WHY THIS MATTERS IN BRIEF
- If it were not for the gravity of dark matter galaxies wouldn’t be able to hold themselves together and planets and stars would fly into oblivion
Understanding what Dark Matter is has proven to be amazingly difficult. Of course, one might expect this from a thing that is, for all intents and purposes, entirely invisible – albeit omnipotent. Scientists originally came to the conclusion that dark matter existed by observing the way gravity behaves and deciding that either our model of gravity is in need of an update, or dark matter exists. The latter is the most likely conclusion.
While there seem to be several phenomena explainable only by the existence of dark matter, there hasn’t been actual proof that it indeed exists. Studies abound, of course, but to date they have been inconclusive.
What we think we know is that dark matter comprises around almost a quarter of the total mass and energy in the observable universe. It can’t be seen, as it doesn’t seem to interact with photons, but it does interact with gravity, and this is what makes it observable.
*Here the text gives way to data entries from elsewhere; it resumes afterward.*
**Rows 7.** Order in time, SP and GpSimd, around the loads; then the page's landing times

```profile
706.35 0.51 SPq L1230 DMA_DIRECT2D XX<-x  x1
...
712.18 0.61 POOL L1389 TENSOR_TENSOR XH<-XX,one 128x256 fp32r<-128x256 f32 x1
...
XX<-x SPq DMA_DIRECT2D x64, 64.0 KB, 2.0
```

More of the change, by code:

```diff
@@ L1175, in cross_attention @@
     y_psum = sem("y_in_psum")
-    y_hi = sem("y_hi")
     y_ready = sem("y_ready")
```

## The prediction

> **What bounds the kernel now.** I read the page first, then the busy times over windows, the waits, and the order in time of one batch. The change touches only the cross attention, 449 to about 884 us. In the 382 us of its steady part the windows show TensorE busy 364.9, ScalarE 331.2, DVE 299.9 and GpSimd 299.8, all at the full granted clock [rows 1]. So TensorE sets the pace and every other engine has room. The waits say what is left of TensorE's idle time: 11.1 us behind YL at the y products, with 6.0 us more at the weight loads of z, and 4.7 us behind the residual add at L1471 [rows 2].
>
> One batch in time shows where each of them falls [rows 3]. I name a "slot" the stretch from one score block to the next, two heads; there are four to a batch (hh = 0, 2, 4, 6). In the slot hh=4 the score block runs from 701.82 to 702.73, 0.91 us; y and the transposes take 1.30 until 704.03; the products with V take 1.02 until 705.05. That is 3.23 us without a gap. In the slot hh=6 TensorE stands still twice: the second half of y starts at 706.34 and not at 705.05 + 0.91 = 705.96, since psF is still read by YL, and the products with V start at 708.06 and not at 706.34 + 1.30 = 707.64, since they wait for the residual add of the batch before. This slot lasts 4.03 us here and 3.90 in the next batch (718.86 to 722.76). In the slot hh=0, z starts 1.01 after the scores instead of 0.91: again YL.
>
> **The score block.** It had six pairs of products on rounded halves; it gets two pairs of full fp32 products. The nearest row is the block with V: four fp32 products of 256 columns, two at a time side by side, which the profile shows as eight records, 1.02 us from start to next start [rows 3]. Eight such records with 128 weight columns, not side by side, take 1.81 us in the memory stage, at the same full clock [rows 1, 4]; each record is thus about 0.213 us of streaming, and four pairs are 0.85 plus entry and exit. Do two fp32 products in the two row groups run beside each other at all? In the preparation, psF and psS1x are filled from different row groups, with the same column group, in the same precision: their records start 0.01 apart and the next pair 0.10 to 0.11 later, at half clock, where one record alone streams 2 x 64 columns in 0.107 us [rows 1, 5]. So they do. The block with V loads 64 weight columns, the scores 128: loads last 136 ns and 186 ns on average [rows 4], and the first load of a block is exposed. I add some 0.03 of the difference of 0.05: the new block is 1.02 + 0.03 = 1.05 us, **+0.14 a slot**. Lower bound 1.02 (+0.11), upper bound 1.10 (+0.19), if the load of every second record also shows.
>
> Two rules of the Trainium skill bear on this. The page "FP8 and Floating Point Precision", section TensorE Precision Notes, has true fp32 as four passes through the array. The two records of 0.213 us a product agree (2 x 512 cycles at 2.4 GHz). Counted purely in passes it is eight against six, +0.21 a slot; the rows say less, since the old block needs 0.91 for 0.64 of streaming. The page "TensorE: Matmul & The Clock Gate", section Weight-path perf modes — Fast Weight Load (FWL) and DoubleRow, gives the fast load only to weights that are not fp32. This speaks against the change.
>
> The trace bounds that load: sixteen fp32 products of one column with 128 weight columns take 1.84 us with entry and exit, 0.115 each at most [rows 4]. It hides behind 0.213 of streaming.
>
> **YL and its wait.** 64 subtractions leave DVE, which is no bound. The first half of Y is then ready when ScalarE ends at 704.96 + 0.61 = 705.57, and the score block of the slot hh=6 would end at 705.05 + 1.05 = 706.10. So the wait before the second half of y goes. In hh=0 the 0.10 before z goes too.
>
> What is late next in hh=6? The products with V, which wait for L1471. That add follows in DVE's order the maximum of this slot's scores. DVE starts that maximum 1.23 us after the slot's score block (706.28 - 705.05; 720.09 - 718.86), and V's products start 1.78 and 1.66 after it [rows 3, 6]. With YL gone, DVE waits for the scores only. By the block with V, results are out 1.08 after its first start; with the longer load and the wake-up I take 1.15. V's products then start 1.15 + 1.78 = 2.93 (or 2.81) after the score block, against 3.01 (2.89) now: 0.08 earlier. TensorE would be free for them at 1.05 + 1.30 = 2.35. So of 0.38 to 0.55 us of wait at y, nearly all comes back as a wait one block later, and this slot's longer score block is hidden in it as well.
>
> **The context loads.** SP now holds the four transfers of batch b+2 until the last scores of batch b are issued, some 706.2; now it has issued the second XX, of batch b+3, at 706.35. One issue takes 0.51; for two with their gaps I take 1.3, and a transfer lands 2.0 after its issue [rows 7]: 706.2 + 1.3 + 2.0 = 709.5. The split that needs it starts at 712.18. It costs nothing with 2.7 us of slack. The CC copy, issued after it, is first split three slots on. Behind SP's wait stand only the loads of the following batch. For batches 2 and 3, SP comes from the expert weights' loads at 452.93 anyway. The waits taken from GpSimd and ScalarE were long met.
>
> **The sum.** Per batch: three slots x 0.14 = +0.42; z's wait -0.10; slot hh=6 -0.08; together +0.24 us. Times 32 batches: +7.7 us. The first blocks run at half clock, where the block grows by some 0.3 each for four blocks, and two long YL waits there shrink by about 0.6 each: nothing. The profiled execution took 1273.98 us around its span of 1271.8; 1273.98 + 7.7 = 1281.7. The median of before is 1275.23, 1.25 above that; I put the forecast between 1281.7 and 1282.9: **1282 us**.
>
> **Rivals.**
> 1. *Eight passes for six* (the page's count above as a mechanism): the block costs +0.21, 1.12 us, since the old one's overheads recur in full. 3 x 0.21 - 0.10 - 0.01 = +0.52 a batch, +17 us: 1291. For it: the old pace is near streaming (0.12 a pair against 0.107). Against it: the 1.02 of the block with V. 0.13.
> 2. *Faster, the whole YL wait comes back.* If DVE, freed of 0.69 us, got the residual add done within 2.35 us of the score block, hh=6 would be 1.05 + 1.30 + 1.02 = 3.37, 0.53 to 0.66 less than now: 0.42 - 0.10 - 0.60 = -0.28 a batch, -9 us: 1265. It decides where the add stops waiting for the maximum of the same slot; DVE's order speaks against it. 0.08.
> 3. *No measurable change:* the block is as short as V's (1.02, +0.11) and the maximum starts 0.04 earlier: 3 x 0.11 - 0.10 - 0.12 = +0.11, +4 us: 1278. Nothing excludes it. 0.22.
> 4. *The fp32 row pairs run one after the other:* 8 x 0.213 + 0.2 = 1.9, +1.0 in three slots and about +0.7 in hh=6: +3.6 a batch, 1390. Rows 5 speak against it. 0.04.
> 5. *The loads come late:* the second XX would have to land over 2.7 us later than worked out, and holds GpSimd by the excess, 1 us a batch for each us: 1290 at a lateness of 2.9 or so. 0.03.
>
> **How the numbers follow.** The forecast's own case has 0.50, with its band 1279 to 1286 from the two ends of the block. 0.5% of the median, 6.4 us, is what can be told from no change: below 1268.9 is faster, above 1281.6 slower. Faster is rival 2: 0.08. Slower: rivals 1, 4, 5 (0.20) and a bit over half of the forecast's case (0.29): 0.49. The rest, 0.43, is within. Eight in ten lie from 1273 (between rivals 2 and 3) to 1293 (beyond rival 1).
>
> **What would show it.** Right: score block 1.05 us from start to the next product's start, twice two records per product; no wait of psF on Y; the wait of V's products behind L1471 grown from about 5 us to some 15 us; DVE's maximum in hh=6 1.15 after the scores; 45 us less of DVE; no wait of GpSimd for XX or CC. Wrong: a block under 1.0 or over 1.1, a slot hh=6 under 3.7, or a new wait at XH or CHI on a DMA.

By extending the Standard Model of particle physics and using the IBM JUQUEEN BlueGene/Q supercomputer at Jülich’s lab, the team led by Zoltán Fodor came up with elaborate calculations to predict just what particles make up dark matter.
Understanding what dark matter is, scientists believe, depends largely upon figuring out what particles make it up and it could be one of two possibilities – either dark matter is composed of a few very heavy particles or several light ones. Fodor’s team looked towards the latter. Of these, axions seem to be the most promising — although even these are still hypothetical and what the researchers needed was evidence that these extremely light subatomic particles exist.
Theoretically, the existence of axions can be explained as an extension to quantum chromodynamics (QCD), which predicts that very weakly interacting particles whose mass depend on quantum topological fluctuations can exist. To demonstrate this, the team used the JUQEEN supercomputer to calculate the conditions under which axions can exist and how they contribute to the matter that makes up the universe.
The results were promising. If dark matter is largely made up of axions, these should posses a mass of 50 to 1,500 micro-electronvolts (standard units of particle physics), which is up to ten billion times lighter than electrons — that’s an average of 10 million axions per cubic centimeter of the universe and that’s at least plausible.
“To find understand what dark matter is made of it’d be extremely helpful to know what kind of mass we are looking for,” said theoretical physicist Ringwald, “otherwise the search could take decades, because we’d have to scan far too large a range. The results we’ve seen are promising and will lead to a race to discover these particles,” says Fodor who predicts that, within a few years, it will be possible to experimentally confirm or rule out the existence of axions.
Thanks to the Jülich supercomputer, we may be a step closer to figuring out dark matter – now that we know what we need to look for.